• Work to complete: Across the entries below, how many lines contain the word "sometimes"? Give the number alone.
++++++++++++++++++++
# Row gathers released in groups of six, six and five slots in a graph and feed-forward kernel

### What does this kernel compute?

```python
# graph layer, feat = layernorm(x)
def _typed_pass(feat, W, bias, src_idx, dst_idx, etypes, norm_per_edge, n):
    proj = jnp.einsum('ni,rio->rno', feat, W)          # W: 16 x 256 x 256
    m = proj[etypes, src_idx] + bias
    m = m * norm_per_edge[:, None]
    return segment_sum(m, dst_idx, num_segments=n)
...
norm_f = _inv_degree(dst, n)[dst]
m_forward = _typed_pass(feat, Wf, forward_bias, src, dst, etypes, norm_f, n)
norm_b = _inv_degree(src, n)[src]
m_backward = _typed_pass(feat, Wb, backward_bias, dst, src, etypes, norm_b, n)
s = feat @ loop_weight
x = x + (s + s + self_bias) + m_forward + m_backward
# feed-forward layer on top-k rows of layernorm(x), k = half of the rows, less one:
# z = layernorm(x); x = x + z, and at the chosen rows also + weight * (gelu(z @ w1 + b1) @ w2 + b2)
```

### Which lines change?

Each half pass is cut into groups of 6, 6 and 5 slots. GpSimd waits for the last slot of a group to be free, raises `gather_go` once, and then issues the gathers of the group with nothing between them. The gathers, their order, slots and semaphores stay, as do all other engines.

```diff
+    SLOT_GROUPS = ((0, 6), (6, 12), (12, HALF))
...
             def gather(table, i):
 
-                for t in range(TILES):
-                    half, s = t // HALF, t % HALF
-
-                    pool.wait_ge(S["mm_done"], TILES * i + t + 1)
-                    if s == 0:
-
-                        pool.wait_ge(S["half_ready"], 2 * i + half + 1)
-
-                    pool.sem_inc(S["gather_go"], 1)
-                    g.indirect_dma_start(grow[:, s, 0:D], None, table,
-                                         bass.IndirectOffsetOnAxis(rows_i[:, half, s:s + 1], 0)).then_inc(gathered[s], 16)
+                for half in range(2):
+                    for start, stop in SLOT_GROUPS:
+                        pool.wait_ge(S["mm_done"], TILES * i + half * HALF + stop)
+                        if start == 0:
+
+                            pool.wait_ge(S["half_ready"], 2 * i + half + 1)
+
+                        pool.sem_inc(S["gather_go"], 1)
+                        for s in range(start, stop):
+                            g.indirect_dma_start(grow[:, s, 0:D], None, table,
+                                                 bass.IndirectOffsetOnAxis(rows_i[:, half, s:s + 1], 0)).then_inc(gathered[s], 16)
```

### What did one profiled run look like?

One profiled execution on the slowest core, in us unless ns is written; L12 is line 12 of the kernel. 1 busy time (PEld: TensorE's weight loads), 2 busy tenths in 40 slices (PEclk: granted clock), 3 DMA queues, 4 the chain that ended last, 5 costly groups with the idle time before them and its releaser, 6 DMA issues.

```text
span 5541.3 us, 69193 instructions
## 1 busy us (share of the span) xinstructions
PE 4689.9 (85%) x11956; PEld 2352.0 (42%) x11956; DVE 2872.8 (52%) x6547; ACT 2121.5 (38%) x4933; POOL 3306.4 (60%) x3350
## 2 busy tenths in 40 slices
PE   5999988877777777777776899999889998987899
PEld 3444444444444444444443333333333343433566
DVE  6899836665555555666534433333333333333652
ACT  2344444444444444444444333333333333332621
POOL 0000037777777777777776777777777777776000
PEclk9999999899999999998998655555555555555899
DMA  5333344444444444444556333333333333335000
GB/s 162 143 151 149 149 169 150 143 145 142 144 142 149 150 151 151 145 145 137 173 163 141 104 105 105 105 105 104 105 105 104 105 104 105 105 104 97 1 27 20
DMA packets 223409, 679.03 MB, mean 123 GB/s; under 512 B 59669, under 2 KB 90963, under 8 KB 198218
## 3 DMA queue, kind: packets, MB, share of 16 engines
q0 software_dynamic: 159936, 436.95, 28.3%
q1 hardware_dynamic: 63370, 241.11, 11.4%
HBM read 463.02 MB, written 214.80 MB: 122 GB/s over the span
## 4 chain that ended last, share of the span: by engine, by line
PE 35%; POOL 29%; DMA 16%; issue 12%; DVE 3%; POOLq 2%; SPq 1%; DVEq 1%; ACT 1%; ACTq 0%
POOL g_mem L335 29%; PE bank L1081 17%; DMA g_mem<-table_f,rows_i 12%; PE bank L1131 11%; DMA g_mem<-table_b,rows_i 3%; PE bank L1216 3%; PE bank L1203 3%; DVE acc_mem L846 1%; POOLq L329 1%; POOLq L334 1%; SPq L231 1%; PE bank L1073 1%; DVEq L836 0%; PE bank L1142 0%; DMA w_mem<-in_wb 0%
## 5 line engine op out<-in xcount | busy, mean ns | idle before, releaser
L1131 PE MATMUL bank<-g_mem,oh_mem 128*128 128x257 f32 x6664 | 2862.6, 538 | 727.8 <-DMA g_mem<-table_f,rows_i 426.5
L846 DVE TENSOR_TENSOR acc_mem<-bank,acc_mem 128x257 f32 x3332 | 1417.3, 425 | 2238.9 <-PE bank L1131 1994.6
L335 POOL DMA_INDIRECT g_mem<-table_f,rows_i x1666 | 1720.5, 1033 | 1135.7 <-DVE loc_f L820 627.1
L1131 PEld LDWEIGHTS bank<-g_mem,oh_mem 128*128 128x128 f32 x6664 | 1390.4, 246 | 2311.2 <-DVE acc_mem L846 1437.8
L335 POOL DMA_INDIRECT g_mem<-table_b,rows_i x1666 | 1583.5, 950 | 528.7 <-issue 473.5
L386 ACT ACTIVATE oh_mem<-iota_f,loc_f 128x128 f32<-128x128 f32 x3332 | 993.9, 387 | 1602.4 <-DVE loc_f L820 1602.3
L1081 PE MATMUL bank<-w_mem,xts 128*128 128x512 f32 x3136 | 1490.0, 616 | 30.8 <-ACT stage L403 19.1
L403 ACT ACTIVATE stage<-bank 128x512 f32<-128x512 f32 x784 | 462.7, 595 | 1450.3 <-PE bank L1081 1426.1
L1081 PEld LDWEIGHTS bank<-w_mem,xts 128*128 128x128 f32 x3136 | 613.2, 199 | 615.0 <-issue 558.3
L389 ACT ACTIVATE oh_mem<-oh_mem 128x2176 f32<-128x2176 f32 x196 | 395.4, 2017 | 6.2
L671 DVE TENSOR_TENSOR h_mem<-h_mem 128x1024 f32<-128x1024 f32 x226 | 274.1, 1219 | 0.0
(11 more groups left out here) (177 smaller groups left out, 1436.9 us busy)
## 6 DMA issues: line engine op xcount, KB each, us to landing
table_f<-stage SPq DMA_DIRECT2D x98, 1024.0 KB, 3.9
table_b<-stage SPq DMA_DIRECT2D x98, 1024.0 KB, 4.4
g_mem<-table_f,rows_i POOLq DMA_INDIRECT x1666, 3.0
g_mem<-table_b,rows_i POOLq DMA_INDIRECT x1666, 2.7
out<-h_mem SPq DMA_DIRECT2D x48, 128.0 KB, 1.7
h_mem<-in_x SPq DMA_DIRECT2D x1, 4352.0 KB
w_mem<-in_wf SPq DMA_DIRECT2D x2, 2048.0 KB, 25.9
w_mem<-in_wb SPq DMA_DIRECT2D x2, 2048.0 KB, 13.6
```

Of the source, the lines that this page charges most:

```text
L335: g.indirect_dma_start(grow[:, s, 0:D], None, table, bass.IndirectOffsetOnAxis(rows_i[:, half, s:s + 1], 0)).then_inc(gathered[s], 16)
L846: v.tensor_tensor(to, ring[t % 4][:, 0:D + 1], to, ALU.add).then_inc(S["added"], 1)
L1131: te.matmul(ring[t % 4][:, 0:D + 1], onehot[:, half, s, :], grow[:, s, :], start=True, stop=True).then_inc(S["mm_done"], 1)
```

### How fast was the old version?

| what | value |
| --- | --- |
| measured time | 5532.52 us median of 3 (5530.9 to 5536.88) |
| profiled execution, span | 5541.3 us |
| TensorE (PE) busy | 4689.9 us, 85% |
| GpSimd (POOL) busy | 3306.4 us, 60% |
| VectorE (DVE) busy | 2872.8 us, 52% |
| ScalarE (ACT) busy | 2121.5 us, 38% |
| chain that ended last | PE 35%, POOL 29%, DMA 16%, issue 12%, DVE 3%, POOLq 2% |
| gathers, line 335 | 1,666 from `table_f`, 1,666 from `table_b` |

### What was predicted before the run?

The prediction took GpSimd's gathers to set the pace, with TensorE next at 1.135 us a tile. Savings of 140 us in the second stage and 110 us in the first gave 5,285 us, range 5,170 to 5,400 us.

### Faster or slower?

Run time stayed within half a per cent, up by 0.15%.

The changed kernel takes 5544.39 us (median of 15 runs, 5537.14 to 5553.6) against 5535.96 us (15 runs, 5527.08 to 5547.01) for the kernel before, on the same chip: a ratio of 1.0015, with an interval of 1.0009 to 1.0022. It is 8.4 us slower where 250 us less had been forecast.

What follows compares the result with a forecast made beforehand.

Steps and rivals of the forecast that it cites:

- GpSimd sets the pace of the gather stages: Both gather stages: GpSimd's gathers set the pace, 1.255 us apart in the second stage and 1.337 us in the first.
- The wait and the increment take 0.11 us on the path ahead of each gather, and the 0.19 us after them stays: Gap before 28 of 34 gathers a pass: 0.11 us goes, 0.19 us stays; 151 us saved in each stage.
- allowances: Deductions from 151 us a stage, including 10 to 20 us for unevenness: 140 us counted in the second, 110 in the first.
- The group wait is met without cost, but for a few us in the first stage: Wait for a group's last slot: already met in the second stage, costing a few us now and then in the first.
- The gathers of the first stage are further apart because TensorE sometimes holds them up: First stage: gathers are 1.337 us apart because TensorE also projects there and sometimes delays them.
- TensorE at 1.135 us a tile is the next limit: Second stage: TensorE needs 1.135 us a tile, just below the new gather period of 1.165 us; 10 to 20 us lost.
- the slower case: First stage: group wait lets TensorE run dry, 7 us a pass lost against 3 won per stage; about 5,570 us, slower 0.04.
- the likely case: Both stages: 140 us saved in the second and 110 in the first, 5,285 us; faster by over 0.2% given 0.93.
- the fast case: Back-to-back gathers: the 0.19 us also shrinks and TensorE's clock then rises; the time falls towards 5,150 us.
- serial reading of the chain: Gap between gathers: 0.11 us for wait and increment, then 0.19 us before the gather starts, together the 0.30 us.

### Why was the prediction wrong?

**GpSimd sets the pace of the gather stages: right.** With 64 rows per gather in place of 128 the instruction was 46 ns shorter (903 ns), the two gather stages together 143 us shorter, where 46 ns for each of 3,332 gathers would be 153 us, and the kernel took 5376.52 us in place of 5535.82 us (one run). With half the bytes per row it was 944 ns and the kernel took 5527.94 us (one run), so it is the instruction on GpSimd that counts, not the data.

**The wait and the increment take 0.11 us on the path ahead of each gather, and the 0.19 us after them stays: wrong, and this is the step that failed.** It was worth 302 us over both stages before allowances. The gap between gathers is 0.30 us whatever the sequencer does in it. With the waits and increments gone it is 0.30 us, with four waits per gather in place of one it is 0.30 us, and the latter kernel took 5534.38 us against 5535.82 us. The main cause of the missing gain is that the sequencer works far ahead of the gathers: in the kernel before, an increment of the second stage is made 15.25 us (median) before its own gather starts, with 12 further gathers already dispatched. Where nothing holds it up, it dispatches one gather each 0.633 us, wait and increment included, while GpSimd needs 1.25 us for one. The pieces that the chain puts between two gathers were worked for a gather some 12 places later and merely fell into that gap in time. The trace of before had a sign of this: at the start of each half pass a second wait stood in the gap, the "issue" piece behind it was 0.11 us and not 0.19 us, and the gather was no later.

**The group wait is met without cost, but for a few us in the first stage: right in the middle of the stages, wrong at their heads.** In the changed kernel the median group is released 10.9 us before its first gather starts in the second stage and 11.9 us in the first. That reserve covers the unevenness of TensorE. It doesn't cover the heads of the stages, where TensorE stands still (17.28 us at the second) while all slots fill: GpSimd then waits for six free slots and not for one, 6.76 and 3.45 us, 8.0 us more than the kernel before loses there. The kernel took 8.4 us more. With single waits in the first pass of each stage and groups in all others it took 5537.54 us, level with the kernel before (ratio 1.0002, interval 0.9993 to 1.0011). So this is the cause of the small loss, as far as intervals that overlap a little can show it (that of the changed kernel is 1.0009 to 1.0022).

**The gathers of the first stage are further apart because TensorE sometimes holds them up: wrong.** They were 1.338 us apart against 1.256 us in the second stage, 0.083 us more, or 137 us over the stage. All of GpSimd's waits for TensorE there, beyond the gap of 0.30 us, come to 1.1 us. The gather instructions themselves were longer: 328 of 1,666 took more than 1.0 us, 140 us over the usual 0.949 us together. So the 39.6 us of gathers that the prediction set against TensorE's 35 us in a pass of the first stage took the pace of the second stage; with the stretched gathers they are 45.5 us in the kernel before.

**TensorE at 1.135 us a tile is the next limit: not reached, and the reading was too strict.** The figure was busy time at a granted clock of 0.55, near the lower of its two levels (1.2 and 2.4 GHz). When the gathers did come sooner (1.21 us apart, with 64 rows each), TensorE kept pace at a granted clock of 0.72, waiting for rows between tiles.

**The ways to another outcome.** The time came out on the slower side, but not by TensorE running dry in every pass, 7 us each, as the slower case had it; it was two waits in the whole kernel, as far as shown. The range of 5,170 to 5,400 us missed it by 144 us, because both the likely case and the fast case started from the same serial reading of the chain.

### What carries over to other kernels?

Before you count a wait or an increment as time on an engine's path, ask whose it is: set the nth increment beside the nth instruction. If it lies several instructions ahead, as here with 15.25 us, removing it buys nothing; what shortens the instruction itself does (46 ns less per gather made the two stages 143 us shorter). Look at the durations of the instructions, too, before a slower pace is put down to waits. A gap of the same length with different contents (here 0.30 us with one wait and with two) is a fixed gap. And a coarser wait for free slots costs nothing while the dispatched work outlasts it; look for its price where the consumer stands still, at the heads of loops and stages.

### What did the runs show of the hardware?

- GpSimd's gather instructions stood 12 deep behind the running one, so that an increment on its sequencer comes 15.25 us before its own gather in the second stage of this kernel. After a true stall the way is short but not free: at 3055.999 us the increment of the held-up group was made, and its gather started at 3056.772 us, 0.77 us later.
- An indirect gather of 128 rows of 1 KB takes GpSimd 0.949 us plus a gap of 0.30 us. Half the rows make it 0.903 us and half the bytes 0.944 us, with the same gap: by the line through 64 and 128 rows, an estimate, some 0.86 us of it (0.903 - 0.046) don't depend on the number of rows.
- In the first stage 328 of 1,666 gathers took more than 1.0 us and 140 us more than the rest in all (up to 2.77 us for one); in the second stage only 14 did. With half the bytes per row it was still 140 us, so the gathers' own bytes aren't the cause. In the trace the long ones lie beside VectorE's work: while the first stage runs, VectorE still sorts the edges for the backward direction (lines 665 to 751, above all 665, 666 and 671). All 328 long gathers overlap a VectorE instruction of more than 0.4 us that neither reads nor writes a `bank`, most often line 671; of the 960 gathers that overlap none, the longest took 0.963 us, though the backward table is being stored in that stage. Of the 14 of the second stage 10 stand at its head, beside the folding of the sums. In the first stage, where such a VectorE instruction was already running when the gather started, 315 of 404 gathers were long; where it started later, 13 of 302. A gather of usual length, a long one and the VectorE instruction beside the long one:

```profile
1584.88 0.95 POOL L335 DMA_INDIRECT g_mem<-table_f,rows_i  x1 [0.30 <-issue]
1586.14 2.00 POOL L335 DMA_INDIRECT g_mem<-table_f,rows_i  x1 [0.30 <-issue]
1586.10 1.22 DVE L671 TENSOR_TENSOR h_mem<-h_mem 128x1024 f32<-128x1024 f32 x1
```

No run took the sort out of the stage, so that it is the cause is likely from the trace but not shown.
++++++++++++++++++++
• Final answer: 2